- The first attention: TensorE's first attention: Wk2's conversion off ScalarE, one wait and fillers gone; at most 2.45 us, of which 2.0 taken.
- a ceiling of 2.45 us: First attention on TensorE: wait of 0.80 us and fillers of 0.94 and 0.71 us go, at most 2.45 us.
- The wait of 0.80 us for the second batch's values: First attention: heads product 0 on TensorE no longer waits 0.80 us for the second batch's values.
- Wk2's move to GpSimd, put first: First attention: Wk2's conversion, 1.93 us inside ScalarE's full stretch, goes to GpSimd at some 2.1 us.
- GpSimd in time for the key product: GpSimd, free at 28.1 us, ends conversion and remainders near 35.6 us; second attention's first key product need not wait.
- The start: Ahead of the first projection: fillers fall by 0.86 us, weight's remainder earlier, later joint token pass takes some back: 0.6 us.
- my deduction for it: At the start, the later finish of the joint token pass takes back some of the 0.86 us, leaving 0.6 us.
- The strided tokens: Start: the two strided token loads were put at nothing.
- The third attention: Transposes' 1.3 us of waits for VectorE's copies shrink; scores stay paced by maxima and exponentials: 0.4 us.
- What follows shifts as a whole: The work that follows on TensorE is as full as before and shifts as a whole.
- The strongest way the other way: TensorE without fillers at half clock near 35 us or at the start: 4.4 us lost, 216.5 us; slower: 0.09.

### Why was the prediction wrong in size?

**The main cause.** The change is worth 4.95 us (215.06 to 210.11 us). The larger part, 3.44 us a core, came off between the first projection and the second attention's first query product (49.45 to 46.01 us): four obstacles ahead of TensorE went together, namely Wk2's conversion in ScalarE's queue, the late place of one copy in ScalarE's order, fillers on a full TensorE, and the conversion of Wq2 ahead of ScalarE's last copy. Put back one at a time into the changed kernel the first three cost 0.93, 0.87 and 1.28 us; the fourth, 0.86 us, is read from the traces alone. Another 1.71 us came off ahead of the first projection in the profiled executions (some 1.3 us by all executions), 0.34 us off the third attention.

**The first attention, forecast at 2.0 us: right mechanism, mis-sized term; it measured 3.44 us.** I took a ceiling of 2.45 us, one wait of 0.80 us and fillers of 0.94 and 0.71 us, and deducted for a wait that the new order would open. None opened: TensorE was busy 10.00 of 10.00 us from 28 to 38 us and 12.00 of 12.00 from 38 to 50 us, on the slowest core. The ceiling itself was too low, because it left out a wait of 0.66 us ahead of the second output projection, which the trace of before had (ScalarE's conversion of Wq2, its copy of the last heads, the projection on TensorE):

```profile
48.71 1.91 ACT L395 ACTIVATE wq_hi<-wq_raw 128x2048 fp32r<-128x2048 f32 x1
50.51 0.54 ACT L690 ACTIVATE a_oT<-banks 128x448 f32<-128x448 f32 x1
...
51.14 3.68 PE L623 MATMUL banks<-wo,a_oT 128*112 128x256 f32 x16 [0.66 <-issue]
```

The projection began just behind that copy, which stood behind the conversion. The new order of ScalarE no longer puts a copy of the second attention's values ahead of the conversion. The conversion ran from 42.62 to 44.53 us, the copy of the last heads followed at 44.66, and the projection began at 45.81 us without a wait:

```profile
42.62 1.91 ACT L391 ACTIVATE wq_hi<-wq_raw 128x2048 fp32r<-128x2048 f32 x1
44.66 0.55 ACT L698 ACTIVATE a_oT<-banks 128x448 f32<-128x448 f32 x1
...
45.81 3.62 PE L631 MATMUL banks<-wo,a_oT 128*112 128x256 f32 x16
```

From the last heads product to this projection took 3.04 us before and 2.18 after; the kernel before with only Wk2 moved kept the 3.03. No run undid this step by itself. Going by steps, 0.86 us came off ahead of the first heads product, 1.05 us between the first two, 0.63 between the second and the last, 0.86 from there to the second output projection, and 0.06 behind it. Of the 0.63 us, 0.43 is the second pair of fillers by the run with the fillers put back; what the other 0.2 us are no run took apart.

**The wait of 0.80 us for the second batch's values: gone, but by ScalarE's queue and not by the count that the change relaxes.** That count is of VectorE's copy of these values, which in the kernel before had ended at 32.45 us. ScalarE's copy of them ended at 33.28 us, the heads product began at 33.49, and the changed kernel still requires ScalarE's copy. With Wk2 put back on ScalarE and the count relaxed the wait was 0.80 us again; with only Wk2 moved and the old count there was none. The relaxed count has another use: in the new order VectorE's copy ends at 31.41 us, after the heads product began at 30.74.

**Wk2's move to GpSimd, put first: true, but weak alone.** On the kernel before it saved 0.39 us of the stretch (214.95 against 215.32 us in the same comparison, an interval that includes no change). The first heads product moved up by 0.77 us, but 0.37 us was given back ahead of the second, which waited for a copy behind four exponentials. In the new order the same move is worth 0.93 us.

Your assignment:
In the listing above, find the line containing "- The strided" and the line containing "the third attention.". Output them and every line between, exactly, and nothing else.

Response:
- The strided tokens: Start: the two strided token loads were put at nothing.
- The third attention: Transposes' 1.3 us of waits for VectorE's copies shrink; scores stay paced by maxima and exponentials: 0.4 us.
- What follows shifts as a whole: The work that follows on TensorE is as full as before and shifts as a whole.
- The strongest way the other way: TensorE without fillers at half clock near 35 us or at the start: 4.4 us lost, 216.5 us; slower: 0.09.

### Why was the prediction wrong in size?

**The main cause.** The change is worth 4.95 us (215.06 to 210.11 us). The larger part, 3.44 us a core, came off between the first projection and the second attention's first query product (49.45 to 46.01 us): four obstacles ahead of TensorE went together, namely Wk2's conversion in ScalarE's queue, the late place of one copy in ScalarE's order, fillers on a full TensorE, and the conversion of Wq2 ahead of ScalarE's last copy. Put back one at a time into the changed kernel the first three cost 0.93, 0.87 and 1.28 us; the fourth, 0.86 us, is read from the traces alone. Another 1.71 us came off ahead of the first projection in the profiled executions (some 1.3 us by all executions), 0.34 us off the third attention.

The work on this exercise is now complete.